同剤は1993年12月に発売され、これまでも間質性肺炎は副作用として記載されていたが、死亡する場合もあり得ることを明確にした。添付文書は既に改訂されており、「重要な基本的注意」の項に「間質性肺炎(投与開始4カ月以内に多い)が現れることがあり、致死的な場合もあるので十分に観察し、定期的に胸部X線等の検査を実施すること」と明記した。
安全対策課とシェリング・プラウは、年間の使用患者数や間質性肺炎の発生例数などの詳細は明らかにしていないが、同課は「症例が集積され、特に注意が必要な時期などが分かったため、添付文書の改訂などによる注意喚起が必要と判断した」としている。
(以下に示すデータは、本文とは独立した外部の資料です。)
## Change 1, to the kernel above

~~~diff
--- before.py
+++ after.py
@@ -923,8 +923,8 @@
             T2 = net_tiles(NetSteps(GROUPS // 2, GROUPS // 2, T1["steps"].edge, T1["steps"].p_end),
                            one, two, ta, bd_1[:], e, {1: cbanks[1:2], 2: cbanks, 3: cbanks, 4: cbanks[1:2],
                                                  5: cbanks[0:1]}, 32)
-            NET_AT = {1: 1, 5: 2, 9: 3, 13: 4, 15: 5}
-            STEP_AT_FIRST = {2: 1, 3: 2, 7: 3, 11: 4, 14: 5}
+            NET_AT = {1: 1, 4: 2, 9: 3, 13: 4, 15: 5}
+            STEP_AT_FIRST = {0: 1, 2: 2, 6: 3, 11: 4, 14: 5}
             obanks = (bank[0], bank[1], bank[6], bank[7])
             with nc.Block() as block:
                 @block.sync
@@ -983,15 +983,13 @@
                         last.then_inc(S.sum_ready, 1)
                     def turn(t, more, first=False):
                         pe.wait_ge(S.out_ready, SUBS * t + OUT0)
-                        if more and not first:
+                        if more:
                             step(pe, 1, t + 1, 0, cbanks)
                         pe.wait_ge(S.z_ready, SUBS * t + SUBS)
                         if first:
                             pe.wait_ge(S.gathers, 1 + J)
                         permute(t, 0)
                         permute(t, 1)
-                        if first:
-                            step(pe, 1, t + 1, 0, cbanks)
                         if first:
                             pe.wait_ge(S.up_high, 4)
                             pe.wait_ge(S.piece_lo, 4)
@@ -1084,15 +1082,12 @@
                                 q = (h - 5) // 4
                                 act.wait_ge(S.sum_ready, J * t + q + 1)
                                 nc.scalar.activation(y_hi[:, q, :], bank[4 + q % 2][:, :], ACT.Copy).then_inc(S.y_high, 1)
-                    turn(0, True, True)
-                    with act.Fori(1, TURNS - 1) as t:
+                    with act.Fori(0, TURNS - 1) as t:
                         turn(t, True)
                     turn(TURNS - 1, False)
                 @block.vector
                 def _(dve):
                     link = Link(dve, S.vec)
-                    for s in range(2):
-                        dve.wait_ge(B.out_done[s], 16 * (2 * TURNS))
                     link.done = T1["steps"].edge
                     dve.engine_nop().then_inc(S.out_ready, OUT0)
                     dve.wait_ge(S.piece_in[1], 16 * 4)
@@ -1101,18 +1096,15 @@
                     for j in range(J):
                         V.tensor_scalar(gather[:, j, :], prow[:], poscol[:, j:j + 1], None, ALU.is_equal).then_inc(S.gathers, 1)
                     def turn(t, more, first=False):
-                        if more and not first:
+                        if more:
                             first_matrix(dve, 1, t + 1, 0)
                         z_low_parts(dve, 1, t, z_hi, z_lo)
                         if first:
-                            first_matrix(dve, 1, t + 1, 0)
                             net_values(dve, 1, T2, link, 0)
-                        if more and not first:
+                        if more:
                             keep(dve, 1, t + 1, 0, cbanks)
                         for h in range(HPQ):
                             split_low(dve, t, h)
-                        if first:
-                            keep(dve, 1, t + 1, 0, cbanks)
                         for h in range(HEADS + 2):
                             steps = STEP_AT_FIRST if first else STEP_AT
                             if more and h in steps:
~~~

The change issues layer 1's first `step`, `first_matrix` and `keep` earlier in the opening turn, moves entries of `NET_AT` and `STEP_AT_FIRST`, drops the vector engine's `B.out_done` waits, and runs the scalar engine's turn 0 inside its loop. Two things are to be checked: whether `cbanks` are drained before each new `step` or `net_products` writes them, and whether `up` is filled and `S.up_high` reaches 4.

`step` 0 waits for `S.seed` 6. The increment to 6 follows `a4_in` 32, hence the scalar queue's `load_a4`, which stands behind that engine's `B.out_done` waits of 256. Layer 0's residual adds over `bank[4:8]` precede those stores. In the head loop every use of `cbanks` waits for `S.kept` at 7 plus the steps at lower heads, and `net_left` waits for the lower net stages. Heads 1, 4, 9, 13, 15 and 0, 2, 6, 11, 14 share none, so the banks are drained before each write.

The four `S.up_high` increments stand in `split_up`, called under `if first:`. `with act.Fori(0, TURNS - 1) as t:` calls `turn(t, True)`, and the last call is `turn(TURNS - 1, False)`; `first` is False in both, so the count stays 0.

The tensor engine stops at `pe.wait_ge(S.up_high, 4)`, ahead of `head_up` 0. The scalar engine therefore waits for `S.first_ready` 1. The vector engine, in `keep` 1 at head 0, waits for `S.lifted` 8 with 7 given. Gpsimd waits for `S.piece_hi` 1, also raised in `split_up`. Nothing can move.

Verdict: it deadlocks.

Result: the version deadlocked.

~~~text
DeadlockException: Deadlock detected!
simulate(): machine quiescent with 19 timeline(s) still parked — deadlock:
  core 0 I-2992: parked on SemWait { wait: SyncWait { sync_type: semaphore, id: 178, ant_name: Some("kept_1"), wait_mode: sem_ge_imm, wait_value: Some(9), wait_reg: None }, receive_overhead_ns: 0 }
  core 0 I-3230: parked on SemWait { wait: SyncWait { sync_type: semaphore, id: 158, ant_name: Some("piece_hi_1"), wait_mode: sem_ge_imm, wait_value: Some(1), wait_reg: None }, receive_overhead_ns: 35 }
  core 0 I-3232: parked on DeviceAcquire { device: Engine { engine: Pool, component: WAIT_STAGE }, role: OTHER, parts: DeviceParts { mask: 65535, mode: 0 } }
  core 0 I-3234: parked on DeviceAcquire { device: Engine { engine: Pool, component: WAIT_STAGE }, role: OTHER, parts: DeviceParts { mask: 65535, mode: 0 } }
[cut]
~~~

医薬品医療機器総合機構ホームページに掲載されている症例リストを見ると、98年度から05年度までは年間002件程度だったが、06年は8件、07年は10件と増加している。そのうち、薬剤との因果関係が否定できない死亡例は、07年に1例(70歳代男性)、06年に1例(80歳代男性)あった。
不整脈治療薬では、ベプリジルのほか塩酸アミオダロンでも、間質性肺炎が発現することが知られている。これらは間質性肺炎など致死的な副作用が報告されていることから、「他の抗不整脈薬が無効か、または副作用により使用できない致死的不整脈患者にのみ使用すること」と警告欄で注意喚起している。